(Records from a data collection)
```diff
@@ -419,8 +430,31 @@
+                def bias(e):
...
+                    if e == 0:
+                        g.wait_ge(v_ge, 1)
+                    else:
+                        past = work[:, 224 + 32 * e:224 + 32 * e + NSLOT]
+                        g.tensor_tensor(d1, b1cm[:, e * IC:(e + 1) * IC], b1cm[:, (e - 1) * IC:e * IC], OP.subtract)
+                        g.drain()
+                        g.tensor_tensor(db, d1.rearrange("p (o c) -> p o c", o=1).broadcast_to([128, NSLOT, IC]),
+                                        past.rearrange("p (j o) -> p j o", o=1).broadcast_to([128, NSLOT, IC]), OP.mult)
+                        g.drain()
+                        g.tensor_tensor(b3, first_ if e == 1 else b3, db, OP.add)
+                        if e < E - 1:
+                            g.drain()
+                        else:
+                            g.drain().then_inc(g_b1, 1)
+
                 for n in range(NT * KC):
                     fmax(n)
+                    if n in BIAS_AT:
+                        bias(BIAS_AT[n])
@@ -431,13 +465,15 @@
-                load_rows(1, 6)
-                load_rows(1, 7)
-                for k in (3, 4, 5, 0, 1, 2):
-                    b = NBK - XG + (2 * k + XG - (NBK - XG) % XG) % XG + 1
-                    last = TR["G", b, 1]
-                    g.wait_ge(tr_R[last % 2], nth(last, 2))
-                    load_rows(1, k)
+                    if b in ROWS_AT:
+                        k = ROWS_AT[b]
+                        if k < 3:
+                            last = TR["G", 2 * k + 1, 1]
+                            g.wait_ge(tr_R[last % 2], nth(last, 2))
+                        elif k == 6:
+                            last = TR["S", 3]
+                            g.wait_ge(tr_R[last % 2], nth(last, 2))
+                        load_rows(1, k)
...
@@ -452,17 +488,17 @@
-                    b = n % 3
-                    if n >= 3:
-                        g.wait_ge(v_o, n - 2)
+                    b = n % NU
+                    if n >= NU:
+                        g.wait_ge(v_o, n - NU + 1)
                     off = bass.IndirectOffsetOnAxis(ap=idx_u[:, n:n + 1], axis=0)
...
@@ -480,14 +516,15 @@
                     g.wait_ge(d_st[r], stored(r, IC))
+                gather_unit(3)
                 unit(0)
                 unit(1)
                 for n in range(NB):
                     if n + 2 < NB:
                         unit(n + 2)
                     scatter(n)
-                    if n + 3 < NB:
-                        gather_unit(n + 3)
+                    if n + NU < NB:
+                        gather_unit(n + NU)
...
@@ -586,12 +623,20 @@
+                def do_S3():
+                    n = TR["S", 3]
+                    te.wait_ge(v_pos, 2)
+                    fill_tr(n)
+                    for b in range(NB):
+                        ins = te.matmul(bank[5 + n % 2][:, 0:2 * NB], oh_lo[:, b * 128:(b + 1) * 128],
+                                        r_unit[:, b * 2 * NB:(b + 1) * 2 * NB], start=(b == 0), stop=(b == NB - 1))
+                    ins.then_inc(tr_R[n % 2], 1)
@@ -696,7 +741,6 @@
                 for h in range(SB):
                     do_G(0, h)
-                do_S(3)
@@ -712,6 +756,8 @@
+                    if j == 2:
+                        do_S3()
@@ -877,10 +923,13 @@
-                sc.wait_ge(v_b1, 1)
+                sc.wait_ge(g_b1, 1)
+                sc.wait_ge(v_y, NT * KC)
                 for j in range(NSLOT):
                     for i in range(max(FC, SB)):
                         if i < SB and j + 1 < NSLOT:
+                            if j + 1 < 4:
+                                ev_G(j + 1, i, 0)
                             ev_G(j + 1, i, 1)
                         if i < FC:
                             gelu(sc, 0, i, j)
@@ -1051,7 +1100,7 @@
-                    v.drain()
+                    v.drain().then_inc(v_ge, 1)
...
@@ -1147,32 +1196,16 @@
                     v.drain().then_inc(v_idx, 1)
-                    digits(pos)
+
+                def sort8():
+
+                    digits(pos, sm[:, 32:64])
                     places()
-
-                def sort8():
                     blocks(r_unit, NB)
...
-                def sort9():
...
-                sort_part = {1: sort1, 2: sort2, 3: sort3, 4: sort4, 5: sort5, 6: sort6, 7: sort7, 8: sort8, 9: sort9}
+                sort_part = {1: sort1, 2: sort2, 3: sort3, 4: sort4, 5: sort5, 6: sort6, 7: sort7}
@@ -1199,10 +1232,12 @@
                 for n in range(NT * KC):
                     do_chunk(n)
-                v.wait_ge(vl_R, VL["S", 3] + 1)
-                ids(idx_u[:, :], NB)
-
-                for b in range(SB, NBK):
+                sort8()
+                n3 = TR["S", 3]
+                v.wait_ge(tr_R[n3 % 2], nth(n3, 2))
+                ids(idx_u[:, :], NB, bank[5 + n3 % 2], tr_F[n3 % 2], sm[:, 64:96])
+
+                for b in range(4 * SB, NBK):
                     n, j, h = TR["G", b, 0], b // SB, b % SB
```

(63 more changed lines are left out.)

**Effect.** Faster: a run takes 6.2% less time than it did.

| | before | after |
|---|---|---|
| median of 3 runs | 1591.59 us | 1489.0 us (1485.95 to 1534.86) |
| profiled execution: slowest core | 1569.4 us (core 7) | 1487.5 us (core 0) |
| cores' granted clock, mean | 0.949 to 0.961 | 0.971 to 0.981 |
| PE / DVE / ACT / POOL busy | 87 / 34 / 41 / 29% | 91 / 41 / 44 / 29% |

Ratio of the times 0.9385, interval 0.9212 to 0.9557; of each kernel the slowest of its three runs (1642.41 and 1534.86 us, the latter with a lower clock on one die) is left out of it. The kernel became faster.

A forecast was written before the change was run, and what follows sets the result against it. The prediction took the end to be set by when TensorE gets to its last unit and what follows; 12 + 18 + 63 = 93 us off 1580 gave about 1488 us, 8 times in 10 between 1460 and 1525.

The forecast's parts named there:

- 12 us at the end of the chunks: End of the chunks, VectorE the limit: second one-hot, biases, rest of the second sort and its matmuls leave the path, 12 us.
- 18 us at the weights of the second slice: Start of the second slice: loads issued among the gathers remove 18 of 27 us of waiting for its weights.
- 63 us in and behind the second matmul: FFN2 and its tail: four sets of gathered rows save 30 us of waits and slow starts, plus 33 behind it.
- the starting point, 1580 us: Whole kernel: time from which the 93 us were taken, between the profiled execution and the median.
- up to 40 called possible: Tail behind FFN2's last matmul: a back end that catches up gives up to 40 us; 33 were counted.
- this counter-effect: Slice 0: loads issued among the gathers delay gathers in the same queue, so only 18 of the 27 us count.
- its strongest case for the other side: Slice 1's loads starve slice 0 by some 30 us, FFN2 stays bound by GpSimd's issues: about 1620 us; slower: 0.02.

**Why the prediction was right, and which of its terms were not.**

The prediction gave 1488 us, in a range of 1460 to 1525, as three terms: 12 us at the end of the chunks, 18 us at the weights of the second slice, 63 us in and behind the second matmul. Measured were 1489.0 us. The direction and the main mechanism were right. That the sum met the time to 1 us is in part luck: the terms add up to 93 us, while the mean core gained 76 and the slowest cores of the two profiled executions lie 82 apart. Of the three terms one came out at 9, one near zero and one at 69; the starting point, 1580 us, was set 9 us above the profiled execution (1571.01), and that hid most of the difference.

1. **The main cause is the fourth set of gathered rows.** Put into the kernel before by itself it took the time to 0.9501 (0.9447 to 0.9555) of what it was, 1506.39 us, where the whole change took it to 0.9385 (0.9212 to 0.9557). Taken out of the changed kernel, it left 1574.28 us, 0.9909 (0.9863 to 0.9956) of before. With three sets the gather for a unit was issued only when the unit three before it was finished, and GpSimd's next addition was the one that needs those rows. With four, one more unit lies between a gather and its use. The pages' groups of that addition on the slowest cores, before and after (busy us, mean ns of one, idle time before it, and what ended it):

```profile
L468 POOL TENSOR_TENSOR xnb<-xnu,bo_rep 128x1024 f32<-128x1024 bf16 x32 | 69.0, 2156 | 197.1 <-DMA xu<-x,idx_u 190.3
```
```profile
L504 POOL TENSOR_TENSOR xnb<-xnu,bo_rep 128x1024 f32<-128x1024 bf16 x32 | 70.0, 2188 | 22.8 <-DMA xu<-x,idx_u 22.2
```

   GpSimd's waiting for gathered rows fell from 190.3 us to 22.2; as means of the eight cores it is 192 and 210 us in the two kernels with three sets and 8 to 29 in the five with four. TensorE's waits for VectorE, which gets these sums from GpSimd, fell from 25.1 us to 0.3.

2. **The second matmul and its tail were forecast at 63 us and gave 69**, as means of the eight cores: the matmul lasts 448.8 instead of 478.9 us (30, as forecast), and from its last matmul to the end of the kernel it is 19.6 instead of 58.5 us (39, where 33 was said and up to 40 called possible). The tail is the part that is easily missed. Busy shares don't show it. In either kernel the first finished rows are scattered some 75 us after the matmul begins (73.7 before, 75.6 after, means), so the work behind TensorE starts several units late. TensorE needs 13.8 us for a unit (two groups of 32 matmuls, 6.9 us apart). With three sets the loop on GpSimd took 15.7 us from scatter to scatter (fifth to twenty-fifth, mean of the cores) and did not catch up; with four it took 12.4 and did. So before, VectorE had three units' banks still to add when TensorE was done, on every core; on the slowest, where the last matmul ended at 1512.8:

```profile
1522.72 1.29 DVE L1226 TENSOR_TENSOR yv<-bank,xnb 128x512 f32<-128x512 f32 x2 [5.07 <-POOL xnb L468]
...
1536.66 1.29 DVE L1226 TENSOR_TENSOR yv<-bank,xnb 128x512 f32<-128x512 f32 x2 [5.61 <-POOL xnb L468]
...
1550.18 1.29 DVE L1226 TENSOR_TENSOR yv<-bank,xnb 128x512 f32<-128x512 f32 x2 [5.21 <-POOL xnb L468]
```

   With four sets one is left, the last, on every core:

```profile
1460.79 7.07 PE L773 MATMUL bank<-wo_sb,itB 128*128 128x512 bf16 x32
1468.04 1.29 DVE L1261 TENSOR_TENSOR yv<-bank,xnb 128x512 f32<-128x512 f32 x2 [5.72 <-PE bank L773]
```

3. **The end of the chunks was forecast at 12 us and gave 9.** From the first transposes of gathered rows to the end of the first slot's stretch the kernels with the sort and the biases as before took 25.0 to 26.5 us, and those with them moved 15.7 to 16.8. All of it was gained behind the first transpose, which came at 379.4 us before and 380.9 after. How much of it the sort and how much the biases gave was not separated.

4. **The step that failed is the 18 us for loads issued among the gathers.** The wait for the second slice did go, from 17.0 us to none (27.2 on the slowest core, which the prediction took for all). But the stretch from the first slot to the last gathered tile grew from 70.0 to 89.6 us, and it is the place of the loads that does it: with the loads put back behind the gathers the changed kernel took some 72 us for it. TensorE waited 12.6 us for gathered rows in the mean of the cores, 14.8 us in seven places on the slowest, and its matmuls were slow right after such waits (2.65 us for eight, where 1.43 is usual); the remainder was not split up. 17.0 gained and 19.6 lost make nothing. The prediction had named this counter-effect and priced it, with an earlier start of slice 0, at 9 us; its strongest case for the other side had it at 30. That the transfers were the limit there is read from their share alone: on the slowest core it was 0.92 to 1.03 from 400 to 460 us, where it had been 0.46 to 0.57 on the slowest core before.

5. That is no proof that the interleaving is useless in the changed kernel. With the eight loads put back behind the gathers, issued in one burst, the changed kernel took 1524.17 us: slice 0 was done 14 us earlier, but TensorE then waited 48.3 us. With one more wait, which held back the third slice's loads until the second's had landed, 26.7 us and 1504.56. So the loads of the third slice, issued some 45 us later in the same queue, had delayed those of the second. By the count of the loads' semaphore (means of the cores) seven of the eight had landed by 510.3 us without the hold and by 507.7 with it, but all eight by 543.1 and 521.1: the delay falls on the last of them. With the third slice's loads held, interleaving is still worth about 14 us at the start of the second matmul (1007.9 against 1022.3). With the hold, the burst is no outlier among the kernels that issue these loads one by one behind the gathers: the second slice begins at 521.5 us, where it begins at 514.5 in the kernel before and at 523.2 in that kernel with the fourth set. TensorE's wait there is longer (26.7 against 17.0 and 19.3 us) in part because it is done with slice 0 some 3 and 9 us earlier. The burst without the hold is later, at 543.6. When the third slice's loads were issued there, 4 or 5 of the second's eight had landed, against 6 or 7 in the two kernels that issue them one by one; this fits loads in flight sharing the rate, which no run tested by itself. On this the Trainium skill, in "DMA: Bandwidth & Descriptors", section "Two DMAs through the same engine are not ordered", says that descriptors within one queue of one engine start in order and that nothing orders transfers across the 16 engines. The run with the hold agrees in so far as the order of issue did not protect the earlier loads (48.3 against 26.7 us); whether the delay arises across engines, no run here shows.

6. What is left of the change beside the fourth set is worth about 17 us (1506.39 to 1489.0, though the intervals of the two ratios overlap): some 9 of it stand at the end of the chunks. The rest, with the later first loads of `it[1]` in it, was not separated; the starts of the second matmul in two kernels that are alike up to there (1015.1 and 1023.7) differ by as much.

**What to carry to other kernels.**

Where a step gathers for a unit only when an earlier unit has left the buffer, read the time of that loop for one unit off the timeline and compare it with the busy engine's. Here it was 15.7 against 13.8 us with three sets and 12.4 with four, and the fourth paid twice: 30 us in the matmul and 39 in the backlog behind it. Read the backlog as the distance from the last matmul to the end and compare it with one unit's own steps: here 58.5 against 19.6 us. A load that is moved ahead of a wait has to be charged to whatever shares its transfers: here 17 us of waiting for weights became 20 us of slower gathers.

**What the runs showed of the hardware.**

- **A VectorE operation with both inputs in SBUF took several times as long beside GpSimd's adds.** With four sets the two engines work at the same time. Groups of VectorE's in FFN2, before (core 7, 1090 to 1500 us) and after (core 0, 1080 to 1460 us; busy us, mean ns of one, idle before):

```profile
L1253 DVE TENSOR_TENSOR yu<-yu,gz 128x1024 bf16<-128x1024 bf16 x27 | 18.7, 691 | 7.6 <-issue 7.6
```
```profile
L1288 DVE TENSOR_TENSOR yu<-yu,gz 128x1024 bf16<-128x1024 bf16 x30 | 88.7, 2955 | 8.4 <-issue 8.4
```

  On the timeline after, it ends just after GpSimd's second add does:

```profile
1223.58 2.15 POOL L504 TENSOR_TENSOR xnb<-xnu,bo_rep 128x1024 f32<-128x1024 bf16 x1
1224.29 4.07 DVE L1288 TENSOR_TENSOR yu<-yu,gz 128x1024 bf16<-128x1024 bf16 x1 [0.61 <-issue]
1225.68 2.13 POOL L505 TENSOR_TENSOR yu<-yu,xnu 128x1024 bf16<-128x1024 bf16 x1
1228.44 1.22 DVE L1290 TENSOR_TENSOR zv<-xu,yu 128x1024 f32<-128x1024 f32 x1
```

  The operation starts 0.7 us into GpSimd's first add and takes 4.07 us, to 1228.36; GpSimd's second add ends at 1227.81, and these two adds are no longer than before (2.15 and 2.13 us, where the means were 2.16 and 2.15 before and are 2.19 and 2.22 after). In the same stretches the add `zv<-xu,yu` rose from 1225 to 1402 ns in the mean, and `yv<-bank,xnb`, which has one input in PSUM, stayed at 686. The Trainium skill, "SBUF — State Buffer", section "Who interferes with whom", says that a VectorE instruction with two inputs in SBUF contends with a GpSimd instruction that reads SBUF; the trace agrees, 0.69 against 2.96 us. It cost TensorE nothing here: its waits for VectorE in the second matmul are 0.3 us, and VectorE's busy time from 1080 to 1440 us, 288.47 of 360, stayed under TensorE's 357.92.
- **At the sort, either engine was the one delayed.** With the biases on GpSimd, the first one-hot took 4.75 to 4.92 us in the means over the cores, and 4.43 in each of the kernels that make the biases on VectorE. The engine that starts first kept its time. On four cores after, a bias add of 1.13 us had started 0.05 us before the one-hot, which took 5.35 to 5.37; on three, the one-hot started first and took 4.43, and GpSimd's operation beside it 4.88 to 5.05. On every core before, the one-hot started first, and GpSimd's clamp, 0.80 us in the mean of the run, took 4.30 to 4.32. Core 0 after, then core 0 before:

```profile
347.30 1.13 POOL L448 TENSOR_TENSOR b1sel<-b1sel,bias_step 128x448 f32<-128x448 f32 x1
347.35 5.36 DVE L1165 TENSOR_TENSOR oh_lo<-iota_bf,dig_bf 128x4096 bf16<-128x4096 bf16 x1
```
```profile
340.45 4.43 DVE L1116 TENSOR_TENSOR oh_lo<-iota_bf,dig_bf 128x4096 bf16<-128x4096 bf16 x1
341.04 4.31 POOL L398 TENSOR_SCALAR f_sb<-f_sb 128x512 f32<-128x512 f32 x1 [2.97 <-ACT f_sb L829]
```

*Exercise objective:*
Please copy the lines in the records above between the one holding "1. **The main" and the one holding "GpSimd's waiting for", inclusive, exactly and with no other line.

*Task answer:*
1. **The main cause is the fourth set of gathered rows.** Put into the kernel before by itself it took the time to 0.9501 (0.9447 to 0.9555) of what it was, 1506.39 us, where the whole change took it to 0.9385 (0.9212 to 0.9557). Taken out of the changed kernel, it left 1574.28 us, 0.9909 (0.9863 to 0.9956) of before. With three sets the gather for a unit was issued only when the unit three before it was finished, and GpSimd's next addition was the one that needs those rows. With four, one more unit lies between a gather and its use. The pages' groups of that addition on the slowest cores, before and after (busy us, mean ns of one, idle time before it, and what ended it):

```profile
L468 POOL TENSOR_TENSOR xnb<-xnu,bo_rep 128x1024 f32<-128x1024 bf16 x32 | 69.0, 2156 | 197.1 <-DMA xu<-x,idx_u 190.3
```
```profile
L504 POOL TENSOR_TENSOR xnb<-xnu,bo_rep 128x1024 f32<-128x1024 bf16 x32 | 70.0, 2188 | 22.8 <-DMA xu<-x,idx_u 22.2
```

   GpSimd's waiting for gathered rows fell from 190.3 us to 22.2; as means of the eight cores it is 192 and 210 us in the two kernels with three sets and 8 to 29 in the five with four. TensorE's waits for VectorE, which gets these sums from GpSimd, fell from 25.1 us to 0.3.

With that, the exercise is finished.